== WORK TO COMPLETE ==
Retype the data exactly. Spelling and punctuation stay as they are.
◇ ◇ ◇ ◇ ◇
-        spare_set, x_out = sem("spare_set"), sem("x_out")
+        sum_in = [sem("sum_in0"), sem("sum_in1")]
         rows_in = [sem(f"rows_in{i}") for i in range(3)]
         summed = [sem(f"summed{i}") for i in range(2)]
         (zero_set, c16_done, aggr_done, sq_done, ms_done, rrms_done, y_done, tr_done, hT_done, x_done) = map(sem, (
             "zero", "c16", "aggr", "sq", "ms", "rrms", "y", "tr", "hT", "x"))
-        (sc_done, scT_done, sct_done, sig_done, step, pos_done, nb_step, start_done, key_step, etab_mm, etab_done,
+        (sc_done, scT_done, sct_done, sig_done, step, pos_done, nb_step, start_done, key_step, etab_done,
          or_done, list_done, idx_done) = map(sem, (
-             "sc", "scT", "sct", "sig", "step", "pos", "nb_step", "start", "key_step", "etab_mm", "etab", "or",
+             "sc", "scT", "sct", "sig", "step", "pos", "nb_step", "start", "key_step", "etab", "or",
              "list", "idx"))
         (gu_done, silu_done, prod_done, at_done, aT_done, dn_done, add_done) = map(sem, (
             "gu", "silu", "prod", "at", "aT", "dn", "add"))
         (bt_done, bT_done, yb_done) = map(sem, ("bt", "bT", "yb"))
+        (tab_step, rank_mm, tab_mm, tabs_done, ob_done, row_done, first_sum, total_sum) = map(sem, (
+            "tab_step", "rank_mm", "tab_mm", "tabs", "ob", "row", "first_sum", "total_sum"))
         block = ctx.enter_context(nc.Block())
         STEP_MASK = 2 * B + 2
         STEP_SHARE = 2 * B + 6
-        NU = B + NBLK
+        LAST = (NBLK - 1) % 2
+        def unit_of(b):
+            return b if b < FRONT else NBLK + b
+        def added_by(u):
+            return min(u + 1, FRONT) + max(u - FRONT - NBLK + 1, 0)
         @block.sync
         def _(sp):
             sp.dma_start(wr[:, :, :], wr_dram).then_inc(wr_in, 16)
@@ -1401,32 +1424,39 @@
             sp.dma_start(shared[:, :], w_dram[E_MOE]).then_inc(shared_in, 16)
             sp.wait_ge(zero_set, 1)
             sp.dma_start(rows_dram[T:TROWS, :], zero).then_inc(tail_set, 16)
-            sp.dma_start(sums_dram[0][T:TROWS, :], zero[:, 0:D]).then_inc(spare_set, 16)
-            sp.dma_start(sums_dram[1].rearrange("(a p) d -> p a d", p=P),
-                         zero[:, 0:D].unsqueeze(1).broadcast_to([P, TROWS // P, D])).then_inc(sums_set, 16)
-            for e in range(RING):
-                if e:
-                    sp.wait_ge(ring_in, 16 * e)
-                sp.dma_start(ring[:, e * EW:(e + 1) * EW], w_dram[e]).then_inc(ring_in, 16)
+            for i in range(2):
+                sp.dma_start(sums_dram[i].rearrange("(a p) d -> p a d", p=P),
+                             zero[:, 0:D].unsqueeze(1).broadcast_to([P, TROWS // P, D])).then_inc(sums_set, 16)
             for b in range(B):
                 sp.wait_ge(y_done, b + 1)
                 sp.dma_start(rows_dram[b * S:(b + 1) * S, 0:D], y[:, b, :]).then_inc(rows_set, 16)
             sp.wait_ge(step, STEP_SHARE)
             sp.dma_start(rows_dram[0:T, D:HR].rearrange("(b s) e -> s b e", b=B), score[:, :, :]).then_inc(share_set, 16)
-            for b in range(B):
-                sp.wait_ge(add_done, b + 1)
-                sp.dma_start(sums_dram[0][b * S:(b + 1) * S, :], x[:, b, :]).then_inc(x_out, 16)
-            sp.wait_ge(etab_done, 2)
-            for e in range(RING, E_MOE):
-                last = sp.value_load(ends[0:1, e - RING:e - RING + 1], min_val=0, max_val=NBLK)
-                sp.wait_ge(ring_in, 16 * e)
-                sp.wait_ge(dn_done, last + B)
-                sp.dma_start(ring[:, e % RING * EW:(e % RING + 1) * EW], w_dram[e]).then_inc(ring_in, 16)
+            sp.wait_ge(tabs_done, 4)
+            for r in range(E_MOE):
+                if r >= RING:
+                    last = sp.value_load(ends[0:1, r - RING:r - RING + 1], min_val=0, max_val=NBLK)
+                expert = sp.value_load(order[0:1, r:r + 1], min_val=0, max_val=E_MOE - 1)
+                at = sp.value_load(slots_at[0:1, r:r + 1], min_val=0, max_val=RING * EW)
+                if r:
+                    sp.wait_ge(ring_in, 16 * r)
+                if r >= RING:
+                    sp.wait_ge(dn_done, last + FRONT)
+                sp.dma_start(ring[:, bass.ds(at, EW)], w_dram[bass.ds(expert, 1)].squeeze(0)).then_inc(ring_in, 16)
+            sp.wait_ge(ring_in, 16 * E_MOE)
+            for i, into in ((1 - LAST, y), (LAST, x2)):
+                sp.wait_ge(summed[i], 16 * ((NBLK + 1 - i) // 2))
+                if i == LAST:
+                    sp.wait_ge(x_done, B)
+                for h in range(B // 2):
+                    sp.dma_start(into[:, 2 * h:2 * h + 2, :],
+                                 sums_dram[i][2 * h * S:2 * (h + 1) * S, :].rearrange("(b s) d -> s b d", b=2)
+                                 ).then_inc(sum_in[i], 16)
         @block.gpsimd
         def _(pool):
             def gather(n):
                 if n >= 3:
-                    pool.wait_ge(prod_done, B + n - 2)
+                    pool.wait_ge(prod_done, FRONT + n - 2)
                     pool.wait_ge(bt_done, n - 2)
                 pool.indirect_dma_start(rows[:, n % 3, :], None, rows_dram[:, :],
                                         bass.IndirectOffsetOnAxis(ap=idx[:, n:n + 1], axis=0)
◇ ◇ ◇ ◇ ◇
== RESPONSE ==
-        spare_set, x_out = sem("spare_set"), sem("x_out")
+        sum_in = [sem("sum_in0"), sem("sum_in1")]
         rows_in = [sem(f"rows_in{i}") for i in range(3)]
         summed = [sem(f"summed{i}") for i in range(2)]
         (zero_set, c16_done, aggr_done, sq_done, ms_done, rrms_done, y_done, tr_done, hT_done, x_done) = map(sem, (
             "zero", "c16", "aggr", "sq", "ms", "rrms", "y", "tr", "hT", "x"))
-        (sc_done, scT_done, sct_done, sig_done, step, pos_done, nb_step, start_done, key_step, etab_mm, etab_done,
+        (sc_done, scT_done, sct_done, sig_done, step, pos_done, nb_step, start_done, key_step, etab_done,
          or_done, list_done, idx_done) = map(sem, (
-             "sc", "scT", "sct", "sig", "step", "pos", "nb_step", "start", "key_step", "etab_mm", "etab", "or",
+             "sc", "scT", "sct", "sig", "step", "pos", "nb_step", "start", "key_step", "etab", "or",
              "list", "idx"))
         (gu_done, silu_done, prod_done, at_done, aT_done, dn_done, add_done) = map(sem, (
             "gu", "silu", "prod", "at", "aT", "dn", "add"))
         (bt_done, bT_done, yb_done) = map(sem, ("bt", "bT", "yb"))
+        (tab_step, rank_mm, tab_mm, tabs_done, ob_done, row_done, first_sum, total_sum) = map(sem, (
+            "tab_step", "rank_mm", "tab_mm", "tabs", "ob", "row", "first_sum", "total_sum"))
         block = ctx.enter_context(nc.Block())
         STEP_MASK = 2 * B + 2
         STEP_SHARE = 2 * B + 6
-        NU = B + NBLK
+        LAST = (NBLK - 1) % 2
+        def unit_of(b):
+            return b if b < FRONT else NBLK + b
+        def added_by(u):
+            return min(u + 1, FRONT) + max(u - FRONT - NBLK + 1, 0)
         @block.sync
         def _(sp):
             sp.dma_start(wr[:, :, :], wr_dram).then_inc(wr_in, 16)
@@ -1401,32 +1424,39 @@
             sp.dma_start(shared[:, :], w_dram[E_MOE]).then_inc(shared_in, 16)
             sp.wait_ge(zero_set, 1)
             sp.dma_start(rows_dram[T:TROWS, :], zero).then_inc(tail_set, 16)
-            sp.dma_start(sums_dram[0][T:TROWS, :], zero[:, 0:D]).then_inc(spare_set, 16)
-            sp.dma_start(sums_dram[1].rearrange("(a p) d -> p a d", p=P),
-                         zero[:, 0:D].unsqueeze(1).broadcast_to([P, TROWS // P, D])).then_inc(sums_set, 16)
-            for e in range(RING):
-                if e:
-                    sp.wait_ge(ring_in, 16 * e)
-                sp.dma_start(ring[:, e * EW:(e + 1) * EW], w_dram[e]).then_inc(ring_in, 16)
+            for i in range(2):
+                sp.dma_start(sums_dram[i].rearrange("(a p) d -> p a d", p=P),
+                             zero[:, 0:D].unsqueeze(1).broadcast_to([P, TROWS // P, D])).then_inc(sums_set, 16)
             for b in range(B):
                 sp.wait_ge(y_done, b + 1)
                 sp.dma_start(rows_dram[b * S:(b + 1) * S, 0:D], y[:, b, :]).then_inc(rows_set, 16)
             sp.wait_ge(step, STEP_SHARE)
             sp.dma_start(rows_dram[0:T, D:HR].rearrange("(b s) e -> s b e", b=B), score[:, :, :]).then_inc(share_set, 16)
-            for b in range(B):
-                sp.wait_ge(add_done, b + 1)
-                sp.dma_start(sums_dram[0][b * S:(b + 1) * S, :], x[:, b, :]).then_inc(x_out, 16)
-            sp.wait_ge(etab_done, 2)
-            for e in range(RING, E_MOE):
-                last = sp.value_load(ends[0:1, e - RING:e - RING + 1], min_val=0, max_val=NBLK)
-                sp.wait_ge(ring_in, 16 * e)
-                sp.wait_ge(dn_done, last + B)
-                sp.dma_start(ring[:, e % RING * EW:(e % RING + 1) * EW], w_dram[e]).then_inc(ring_in, 16)
+            sp.wait_ge(tabs_done, 4)
+            for r in range(E_MOE):
+                if r >= RING:
+                    last = sp.value_load(ends[0:1, r - RING:r - RING + 1], min_val=0, max_val=NBLK)
+                expert = sp.value_load(order[0:1, r:r + 1], min_val=0, max_val=E_MOE - 1)
+                at = sp.value_load(slots_at[0:1, r:r + 1], min_val=0, max_val=RING * EW)
+                if r:
+                    sp.wait_ge(ring_in, 16 * r)
+                if r >= RING:
+                    sp.wait_ge(dn_done, last + FRONT)
+                sp.dma_start(ring[:, bass.ds(at, EW)], w_dram[bass.ds(expert, 1)].squeeze(0)).then_inc(ring_in, 16)
+            sp.wait_ge(ring_in, 16 * E_MOE)
+            for i, into in ((1 - LAST, y), (LAST, x2)):
+                sp.wait_ge(summed[i], 16 * ((NBLK + 1 - i) // 2))
+                if i == LAST:
+                    sp.wait_ge(x_done, B)
+                for h in range(B // 2):
+                    sp.dma_start(into[:, 2 * h:2 * h + 2, :],
+                                 sums_dram[i][2 * h * S:2 * (h + 1) * S, :].rearrange("(b s) d -> s b d", b=2)
+                                 ).then_inc(sum_in[i], 16)
         @block.gpsimd
         def _(pool):
             def gather(n):
                 if n >= 3:
-                    pool.wait_ge(prod_done, B + n - 2)
+                    pool.wait_ge(prod_done, FRONT + n - 2)
                     pool.wait_ge(bt_done, n - 2)
                 pool.indirect_dma_start(rows[:, n % 3, :], None, rows_dram[:, :],
                                         bass.IndirectOffsetOnAxis(ap=idx[:, n:n + 1], axis=0)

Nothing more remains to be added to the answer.